Given information START
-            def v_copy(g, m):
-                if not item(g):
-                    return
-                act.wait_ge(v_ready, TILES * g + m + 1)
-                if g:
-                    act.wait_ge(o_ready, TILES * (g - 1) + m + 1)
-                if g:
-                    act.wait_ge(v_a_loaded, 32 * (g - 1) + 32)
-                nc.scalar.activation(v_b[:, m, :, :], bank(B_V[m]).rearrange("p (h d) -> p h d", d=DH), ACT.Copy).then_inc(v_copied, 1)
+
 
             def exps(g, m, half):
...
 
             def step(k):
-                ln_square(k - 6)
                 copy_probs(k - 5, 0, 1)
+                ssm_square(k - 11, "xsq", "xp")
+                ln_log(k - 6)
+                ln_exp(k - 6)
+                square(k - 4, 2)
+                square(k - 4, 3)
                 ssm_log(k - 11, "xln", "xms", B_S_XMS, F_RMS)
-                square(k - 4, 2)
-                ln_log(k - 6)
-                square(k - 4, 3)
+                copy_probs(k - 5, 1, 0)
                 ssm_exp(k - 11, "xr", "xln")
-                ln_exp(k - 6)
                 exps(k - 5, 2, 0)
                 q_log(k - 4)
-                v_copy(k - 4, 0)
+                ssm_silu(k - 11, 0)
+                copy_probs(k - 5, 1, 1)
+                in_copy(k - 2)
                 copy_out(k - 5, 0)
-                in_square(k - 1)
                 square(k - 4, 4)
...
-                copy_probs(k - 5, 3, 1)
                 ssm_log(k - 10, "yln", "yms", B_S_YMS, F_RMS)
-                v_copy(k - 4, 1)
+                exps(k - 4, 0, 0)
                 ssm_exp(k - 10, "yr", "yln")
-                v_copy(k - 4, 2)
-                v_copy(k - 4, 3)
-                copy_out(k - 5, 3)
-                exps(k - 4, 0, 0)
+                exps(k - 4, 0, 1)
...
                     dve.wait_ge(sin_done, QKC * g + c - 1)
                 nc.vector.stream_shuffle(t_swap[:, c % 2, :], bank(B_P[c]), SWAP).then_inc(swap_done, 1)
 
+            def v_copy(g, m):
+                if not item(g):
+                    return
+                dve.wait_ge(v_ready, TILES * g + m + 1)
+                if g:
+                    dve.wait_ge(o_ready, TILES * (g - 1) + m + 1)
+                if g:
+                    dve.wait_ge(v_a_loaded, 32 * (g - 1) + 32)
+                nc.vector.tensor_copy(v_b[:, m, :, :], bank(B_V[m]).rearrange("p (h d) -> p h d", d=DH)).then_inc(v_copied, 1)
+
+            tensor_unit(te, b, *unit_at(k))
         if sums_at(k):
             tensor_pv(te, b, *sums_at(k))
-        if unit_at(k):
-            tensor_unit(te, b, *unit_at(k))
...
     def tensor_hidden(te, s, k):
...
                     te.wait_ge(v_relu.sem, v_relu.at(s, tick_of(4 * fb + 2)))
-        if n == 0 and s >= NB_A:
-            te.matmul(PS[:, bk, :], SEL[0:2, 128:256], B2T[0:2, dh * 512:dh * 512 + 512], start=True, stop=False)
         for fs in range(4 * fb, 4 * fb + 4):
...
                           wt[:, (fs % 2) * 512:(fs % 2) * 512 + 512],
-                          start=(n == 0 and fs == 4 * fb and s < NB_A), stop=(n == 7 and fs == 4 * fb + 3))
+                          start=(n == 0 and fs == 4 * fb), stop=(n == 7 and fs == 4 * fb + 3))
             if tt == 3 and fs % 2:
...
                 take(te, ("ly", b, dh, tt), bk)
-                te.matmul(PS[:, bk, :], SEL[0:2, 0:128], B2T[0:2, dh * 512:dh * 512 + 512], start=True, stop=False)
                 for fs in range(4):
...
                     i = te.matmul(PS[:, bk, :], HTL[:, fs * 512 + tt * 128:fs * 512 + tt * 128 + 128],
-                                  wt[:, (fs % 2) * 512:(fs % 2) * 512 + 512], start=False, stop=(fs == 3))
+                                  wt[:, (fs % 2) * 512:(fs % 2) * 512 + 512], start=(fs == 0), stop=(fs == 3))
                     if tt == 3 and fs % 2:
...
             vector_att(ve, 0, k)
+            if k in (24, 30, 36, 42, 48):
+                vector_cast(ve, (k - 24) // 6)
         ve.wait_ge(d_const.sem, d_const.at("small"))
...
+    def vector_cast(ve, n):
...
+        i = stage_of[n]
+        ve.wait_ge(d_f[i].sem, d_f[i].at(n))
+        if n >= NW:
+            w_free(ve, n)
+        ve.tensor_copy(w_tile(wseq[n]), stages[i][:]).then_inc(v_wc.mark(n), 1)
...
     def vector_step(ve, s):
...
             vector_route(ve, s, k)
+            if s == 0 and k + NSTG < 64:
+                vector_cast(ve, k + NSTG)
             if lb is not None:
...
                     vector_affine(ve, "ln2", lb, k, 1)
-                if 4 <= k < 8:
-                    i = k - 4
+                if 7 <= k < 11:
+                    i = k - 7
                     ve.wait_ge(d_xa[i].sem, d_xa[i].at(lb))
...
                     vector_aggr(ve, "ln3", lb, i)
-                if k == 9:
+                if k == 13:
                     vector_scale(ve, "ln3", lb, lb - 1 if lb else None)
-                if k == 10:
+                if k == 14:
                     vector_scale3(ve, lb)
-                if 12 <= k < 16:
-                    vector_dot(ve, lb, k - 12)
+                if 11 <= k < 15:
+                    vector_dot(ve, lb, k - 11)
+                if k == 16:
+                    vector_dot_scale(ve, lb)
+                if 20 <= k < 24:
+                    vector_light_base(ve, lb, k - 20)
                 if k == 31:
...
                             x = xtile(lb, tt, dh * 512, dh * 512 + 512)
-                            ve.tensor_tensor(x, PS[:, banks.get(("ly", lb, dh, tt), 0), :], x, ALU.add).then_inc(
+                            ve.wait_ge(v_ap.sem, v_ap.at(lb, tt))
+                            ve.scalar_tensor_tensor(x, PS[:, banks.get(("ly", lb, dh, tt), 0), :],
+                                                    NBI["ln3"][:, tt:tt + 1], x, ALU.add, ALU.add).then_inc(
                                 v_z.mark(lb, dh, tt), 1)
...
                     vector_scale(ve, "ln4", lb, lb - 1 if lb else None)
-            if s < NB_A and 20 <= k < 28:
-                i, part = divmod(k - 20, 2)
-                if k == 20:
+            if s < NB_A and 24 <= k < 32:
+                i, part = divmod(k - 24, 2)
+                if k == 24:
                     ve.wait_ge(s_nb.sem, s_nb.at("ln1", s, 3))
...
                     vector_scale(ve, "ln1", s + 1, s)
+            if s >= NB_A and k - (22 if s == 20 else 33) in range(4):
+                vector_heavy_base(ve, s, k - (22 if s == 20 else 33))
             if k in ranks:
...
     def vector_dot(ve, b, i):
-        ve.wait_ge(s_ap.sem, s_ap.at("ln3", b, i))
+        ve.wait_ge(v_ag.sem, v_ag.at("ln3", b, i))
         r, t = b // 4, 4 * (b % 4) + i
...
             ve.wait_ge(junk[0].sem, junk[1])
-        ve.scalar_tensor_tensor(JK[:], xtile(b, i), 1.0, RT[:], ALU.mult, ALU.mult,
Given information END
Task description: Wherever the word "xtile" appears in a line of the data, copy that line.

Solution to this exercise:
                             x = xtile(lb, tt, dh * 512, dh * 512 + 512)
-        ve.scalar_tensor_tensor(JK[:], xtile(b, i), 1.0, RT[:], ALU.mult, ALU.mult,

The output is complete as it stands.